As developing nations around the world become more industrialized, the thirst for oil is growing. Some experts forecast that the global demand for oil will exceed 100 million barrels per day by next year.
Meeting this demand is a major challenge for oil companies, especially with many of the most readily available reserves of oil already tapped. Exploration for new sources of oil is expensive and difficult. As they strive to meet this challenge, many energy companies are using high-performance computing solutions to give them an advantage.
These companies employ HPC solutions to crunch complicated sets of data, such as seismic surveys and 3D imaging, which must be processed with sophisticated algorithms to analyze and visualize the data. The machines must be able to manage petabytes (quadrillions of bytes) of data, and the demands on them are only growing, as energy companies strive to make better decisions in exploration more rapidly.
“Faster data processing and analysis lead to insights that can be leveraged to make real-time decisions with billion-dollar implications,” writes Tom Tyler of HPE. “And those companies making shrewd investments in HPC are enjoying a leg up on the competition, while gaining significant returns across the enterprise.”

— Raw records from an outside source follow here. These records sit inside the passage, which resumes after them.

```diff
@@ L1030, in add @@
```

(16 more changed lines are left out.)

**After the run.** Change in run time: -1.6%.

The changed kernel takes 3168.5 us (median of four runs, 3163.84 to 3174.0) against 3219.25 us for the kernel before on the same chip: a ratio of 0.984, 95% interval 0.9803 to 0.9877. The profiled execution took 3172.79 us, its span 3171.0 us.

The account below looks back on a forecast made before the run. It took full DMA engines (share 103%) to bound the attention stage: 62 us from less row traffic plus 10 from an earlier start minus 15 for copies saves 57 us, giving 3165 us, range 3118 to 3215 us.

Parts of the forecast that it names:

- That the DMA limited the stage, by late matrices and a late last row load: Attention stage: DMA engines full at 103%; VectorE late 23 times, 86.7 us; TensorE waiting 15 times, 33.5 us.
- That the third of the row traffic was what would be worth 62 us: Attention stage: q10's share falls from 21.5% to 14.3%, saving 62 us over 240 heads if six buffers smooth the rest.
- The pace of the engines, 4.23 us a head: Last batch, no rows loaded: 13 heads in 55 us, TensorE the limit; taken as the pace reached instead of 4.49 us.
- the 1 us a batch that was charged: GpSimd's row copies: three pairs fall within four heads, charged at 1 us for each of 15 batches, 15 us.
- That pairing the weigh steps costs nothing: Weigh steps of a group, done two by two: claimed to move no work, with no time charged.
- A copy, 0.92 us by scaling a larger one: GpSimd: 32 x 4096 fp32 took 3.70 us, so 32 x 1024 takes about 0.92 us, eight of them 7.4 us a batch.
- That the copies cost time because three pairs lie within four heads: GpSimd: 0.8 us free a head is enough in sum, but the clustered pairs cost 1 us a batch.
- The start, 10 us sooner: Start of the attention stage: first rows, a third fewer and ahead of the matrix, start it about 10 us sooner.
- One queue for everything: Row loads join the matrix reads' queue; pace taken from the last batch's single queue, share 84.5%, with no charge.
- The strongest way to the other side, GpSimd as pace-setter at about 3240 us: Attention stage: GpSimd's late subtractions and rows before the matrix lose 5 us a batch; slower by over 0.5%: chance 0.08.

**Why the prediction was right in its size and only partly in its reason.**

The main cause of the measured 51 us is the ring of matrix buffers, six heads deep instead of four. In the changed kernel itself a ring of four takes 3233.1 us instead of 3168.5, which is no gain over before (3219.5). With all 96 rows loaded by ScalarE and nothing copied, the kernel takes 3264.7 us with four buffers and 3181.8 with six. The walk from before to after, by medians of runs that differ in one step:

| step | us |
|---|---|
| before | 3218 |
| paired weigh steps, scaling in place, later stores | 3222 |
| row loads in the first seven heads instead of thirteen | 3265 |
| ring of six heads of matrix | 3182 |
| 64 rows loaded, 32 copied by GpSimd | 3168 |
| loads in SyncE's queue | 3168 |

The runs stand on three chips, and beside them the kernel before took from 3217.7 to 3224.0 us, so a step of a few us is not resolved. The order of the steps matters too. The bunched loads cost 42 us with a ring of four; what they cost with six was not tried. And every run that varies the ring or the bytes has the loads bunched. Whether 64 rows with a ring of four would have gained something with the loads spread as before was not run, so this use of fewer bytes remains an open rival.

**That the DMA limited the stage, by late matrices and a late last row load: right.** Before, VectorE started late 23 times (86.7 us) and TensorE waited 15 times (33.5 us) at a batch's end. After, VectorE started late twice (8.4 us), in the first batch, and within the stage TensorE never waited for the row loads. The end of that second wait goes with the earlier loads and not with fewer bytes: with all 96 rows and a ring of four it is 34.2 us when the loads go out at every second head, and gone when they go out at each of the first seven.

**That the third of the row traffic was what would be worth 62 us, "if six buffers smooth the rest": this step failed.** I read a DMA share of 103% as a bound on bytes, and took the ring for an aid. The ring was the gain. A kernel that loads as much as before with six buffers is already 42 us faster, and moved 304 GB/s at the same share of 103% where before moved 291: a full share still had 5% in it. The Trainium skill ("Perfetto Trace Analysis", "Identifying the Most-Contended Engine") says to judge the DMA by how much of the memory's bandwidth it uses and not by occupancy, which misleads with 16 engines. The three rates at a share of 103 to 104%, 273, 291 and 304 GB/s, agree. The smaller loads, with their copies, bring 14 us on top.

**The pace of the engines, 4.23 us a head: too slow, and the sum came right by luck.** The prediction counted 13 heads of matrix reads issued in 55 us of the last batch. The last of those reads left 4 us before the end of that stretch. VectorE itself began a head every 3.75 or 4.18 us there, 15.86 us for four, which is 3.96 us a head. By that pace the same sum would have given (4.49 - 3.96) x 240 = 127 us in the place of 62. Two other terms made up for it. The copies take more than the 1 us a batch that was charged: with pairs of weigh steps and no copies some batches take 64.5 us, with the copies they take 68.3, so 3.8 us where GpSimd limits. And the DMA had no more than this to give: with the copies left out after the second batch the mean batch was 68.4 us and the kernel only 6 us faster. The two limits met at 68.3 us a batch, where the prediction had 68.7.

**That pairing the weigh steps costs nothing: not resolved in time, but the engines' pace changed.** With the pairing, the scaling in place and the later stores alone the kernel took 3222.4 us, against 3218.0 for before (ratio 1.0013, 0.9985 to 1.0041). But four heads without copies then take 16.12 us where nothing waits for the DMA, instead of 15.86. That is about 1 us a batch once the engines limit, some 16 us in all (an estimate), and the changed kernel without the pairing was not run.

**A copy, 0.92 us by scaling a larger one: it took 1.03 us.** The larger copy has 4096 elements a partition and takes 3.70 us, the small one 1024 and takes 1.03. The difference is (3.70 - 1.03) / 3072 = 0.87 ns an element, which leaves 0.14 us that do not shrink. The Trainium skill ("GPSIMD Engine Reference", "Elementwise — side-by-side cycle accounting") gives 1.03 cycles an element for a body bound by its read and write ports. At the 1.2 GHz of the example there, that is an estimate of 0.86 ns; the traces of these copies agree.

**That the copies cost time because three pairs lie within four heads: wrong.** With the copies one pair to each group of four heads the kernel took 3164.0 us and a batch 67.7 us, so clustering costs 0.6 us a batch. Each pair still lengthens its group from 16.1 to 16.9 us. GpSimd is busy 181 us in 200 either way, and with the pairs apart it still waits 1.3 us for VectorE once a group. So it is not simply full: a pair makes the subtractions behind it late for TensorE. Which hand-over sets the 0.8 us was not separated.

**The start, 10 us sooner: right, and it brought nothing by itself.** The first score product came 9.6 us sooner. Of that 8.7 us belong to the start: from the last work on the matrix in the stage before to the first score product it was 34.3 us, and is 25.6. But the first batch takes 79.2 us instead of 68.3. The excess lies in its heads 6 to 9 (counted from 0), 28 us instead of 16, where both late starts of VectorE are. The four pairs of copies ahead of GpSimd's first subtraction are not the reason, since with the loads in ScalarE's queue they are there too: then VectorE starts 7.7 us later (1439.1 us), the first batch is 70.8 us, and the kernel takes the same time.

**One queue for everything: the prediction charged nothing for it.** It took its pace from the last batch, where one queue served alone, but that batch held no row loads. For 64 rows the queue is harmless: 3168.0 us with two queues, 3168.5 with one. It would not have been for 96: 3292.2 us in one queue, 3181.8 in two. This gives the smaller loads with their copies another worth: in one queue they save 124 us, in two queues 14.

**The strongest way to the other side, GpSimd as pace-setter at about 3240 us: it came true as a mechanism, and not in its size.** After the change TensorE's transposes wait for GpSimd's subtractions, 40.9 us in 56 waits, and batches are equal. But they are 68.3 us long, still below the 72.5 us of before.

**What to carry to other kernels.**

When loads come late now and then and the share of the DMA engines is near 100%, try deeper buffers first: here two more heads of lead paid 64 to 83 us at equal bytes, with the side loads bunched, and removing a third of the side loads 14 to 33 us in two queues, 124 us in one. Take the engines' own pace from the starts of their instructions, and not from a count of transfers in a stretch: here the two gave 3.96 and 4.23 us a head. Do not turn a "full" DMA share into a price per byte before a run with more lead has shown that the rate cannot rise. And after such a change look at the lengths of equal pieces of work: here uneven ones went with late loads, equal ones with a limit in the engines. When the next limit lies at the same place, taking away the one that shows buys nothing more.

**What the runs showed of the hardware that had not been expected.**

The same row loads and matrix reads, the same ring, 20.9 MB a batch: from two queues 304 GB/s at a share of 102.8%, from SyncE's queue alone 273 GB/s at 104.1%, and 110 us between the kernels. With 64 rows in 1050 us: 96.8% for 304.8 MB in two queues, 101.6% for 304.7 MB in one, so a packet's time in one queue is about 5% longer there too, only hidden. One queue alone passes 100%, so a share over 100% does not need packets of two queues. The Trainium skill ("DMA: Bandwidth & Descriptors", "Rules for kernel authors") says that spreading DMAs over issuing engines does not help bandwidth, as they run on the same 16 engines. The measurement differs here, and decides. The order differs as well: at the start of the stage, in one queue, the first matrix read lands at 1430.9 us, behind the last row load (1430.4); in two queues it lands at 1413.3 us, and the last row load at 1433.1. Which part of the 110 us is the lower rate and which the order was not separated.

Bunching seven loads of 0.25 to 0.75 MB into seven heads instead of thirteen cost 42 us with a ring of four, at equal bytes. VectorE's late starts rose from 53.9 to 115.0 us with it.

HPCs Help Energy Firms Discover New Reserves
The results that energy companies have seen from their use of HPC for exploration have been remarkable. In 2017, BP discovered oil reserves estimated at more than 200 million barrels at a drilling field in the Gulf of Mexico. The oil has been hidden for years by a salt dome, which can distort seismic images and make data more difficult to analyze. Drilling for oil is a costly proposition under any condition but even more challenging in the ocean, and mistakes can be extremely expensive for energy companies. However, the greater power of the BP system helped it more confidently determine that it could profitably drill in the location.
“This new system, with 2,700 Apollo 6000 nodes, is equipped with Intel Knights Landing chips, a 100GB low-latency network for processing speed from 4 to 9 petaflops, 1,140TB of active memory, and 30PB of storage. This extreme power enables BP to quickly analyze petabytes of seismic data, which recently resulted in the identification of 200 million barrels of potential oil reserves nearly 7 miles below the ocean floor.”
Similarly, the multinational energy company Eni employs the most powerful supercomputer in commercial use to simulate 15 years of oil reservoir production. The supercomputer, known as HPC4, uses 3,200 Nvidia Tesla graphics processing units and can perform 18.6 quadrillion floating point operations per second. (By comparison, the most powerful supercomputer in the world, the U.S. Energy Department’s Summit, can perform 200 petaflops.) HPC4 processed 100,000 reservoir models in about 15.5 hours, a task that would have taken older systems 10 days to complete, experts say.
Advanced Use Cases for the Energy Industry
Energy companies employ high-performance computing in a variety of ways. These include:
- Using remote 3D visualization to locate valuable oil reserves
- Reducing the time needed for analysis of exploratory data (by shrinking the time needed to retrieve oil from new sources, energy companies can speed their time to profit)
- Improving reclamation projects for existing wells by employing deep learning solutions on geologic data
- Monitoring data from oil pipelines and analyzing it in real time to detect and report problems
Companies that employ these capabilities give themselves an advantage over their competitors and move closer to meeting the increasing demand for new sources of energy.